A l’hôpital, le Dr Honore Katalay, Médecin Chef de la Zone de Santé de Kamiji, lui a expliqué que sa fille souffrait de malnutrition en partie due aux mauvaises conditions hygiéniques dans lesquelles elle vivait avec sa famille.

« Le Dr Honoré, m’a conseillé d’améliorer les conditions hygiéniques dans lesquelles je vivais et de faire comme la plupart des femmes du village qui participent au programme village assaini appuyé par le gouvernement et l’UNICEF. Tous les membres de  la communauté doivent se construire des latrines propres, se doter de dispositif de lavage des mains, se laver systématiquement les mains après avoir été aux toilettes ou avant de manger, boire de l’eau potable et avoir un trou à ordures dans leur maison », nous explique la mère de Synpho.

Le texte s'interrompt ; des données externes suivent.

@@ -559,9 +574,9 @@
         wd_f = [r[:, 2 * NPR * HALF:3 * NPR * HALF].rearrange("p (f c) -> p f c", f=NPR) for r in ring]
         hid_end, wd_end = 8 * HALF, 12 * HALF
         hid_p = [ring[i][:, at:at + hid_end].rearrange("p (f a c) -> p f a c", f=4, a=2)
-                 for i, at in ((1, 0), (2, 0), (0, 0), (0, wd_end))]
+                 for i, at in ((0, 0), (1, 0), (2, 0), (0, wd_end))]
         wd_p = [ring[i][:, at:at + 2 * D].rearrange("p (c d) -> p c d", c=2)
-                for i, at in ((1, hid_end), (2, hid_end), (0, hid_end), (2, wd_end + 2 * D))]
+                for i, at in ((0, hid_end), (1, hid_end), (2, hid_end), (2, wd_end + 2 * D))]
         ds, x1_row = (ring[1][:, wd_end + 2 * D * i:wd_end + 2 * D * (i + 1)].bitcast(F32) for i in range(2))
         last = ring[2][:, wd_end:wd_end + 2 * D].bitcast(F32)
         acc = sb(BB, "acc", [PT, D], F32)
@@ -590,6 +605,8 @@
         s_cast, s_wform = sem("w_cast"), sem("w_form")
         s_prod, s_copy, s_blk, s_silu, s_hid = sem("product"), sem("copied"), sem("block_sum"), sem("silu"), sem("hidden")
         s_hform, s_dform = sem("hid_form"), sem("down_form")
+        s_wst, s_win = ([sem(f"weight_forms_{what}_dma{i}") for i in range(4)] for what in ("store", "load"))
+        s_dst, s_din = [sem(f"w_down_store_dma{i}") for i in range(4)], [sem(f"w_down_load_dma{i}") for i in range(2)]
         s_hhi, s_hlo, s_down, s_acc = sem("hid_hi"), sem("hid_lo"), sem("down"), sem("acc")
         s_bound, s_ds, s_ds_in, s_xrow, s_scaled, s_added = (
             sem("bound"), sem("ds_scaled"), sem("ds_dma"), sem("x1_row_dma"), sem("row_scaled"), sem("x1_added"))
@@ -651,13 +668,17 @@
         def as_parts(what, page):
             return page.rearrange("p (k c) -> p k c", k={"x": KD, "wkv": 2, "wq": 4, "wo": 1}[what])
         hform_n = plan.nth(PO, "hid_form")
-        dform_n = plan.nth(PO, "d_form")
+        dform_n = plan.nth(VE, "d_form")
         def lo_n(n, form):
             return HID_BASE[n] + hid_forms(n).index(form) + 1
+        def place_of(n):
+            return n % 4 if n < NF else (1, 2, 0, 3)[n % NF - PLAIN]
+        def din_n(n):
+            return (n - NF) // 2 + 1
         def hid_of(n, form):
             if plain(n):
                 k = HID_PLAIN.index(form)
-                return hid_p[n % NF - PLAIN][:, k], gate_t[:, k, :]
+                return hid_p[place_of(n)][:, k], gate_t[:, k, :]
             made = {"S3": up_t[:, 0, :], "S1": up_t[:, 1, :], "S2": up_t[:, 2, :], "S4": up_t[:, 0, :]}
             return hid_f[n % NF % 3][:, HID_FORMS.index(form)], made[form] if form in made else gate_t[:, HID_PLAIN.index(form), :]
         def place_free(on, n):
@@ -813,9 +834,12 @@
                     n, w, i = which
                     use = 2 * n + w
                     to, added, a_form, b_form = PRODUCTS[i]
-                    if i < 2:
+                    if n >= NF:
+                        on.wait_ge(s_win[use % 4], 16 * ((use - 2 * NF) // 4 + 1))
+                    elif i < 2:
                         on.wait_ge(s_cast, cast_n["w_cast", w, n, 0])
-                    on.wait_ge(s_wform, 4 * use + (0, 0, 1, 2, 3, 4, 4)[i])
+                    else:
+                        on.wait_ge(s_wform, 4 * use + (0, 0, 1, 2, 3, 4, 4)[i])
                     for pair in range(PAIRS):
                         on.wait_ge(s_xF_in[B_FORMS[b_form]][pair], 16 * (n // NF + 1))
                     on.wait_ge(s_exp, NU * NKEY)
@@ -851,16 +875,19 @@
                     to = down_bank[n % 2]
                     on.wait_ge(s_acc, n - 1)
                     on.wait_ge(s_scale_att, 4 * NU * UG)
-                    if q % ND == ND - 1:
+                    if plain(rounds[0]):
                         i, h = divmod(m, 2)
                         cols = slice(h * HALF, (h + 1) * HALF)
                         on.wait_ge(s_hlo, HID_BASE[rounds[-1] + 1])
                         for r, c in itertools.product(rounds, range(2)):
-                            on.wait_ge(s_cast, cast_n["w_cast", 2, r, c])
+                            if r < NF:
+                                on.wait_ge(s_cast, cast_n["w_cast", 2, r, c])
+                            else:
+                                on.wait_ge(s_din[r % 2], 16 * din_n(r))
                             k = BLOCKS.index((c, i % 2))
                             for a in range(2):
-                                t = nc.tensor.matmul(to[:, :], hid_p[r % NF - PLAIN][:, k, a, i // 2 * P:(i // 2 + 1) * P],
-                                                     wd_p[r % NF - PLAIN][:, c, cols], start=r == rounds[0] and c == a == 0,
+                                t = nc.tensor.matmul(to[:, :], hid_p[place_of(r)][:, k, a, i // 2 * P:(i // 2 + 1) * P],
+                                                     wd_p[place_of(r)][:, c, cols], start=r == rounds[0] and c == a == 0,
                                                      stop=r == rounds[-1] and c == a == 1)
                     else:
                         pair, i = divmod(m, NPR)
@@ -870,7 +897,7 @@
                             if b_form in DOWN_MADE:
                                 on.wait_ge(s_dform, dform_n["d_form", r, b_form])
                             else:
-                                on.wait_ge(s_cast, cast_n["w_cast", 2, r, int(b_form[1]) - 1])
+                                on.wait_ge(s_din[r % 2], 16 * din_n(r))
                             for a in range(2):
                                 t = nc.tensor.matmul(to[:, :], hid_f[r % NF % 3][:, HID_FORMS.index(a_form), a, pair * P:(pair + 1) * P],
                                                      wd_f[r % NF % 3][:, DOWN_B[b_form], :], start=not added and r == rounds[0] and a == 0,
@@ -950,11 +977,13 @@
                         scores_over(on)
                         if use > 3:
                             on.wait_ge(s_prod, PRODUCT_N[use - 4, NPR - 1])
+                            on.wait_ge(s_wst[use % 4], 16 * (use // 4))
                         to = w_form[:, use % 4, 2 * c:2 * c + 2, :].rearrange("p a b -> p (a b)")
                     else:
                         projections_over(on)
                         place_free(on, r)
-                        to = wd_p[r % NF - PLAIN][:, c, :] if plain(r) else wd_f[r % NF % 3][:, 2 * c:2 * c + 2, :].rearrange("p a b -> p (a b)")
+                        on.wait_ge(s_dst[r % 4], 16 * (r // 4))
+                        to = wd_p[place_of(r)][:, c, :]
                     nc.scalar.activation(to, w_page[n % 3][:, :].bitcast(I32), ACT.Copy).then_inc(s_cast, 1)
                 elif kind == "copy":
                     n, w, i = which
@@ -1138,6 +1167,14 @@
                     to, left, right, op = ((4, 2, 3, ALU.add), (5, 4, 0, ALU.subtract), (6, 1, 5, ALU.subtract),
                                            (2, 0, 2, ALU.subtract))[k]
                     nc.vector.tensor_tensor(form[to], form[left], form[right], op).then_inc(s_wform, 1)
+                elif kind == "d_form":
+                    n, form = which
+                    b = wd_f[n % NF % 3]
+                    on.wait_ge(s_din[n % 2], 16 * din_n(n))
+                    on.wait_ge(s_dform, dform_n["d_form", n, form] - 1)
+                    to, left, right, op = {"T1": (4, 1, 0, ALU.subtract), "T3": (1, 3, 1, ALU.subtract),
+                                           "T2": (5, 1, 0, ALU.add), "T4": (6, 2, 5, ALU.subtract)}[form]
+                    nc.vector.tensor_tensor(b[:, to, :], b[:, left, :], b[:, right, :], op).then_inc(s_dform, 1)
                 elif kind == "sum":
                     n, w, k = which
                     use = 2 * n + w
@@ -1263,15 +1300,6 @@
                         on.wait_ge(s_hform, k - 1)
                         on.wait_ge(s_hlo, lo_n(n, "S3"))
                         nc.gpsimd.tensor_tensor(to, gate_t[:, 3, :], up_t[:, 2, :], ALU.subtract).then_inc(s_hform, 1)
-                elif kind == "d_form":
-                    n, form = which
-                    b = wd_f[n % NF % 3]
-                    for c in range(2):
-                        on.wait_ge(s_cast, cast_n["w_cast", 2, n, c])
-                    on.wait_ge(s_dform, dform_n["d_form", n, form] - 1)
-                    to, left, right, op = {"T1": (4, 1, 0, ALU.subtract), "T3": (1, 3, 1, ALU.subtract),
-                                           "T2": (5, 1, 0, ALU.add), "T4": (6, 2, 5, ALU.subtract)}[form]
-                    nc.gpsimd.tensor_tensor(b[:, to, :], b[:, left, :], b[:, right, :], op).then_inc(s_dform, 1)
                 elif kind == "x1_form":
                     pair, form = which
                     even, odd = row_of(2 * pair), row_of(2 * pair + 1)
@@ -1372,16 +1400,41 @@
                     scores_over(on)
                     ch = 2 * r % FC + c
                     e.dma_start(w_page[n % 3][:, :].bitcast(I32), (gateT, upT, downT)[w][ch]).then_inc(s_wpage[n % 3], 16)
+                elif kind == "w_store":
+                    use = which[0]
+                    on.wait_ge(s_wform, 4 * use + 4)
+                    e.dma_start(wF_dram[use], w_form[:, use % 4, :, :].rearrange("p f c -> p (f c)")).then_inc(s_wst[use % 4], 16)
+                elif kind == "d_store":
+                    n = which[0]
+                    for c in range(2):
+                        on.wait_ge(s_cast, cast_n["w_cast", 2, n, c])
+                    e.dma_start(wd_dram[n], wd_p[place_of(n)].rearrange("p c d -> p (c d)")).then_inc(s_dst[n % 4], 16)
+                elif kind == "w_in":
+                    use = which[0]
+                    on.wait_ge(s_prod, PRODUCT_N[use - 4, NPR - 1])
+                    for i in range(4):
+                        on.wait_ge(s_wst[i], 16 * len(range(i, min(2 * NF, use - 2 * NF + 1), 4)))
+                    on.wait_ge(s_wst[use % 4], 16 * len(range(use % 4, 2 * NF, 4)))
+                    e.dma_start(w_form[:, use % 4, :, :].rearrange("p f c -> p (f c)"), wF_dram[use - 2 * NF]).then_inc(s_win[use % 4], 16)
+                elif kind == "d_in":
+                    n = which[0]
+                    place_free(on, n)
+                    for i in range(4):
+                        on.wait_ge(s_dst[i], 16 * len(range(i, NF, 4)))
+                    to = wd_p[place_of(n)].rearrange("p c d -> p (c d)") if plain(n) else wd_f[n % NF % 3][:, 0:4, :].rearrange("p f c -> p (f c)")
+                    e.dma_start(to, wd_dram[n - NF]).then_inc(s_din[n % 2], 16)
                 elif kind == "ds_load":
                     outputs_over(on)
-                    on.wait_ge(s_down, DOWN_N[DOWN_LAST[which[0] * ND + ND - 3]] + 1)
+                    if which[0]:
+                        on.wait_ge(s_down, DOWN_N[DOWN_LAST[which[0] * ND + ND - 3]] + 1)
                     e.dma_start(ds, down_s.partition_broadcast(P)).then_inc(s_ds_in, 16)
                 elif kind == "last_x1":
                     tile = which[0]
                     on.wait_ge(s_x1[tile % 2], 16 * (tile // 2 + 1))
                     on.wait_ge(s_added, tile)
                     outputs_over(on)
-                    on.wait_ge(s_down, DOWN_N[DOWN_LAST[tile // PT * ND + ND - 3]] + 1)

  Aujourd’hui à Kamiji, les familles dorment sous la moustiquaire imprégnée d’insecticide, font vacciner les enfants de 0 à 11 mois, donnent du sérum de réhydratation orale (SRO) aux enfants en cas de diarrhée, les femmes allaitent leurs enfants exclusivement au sein jusqu’à 6 mois et les enregistrent à l’état civil avant leurs 3 mois. On les  a même encouragés à inscrire leurs enfants de 6 et 7 ans à l’école primaire.

«SI AUJOURD’HUI MA FILLE EST EN BONNE SANTE, C’EST GRACE AU PROGRAMME VILLAGE ASSAINI»

« Si aujourd’hui ma fille est en bonne santé, c’est grâce au programme village assaini », me révèle papa Constantin Buloba, le père de Synpho.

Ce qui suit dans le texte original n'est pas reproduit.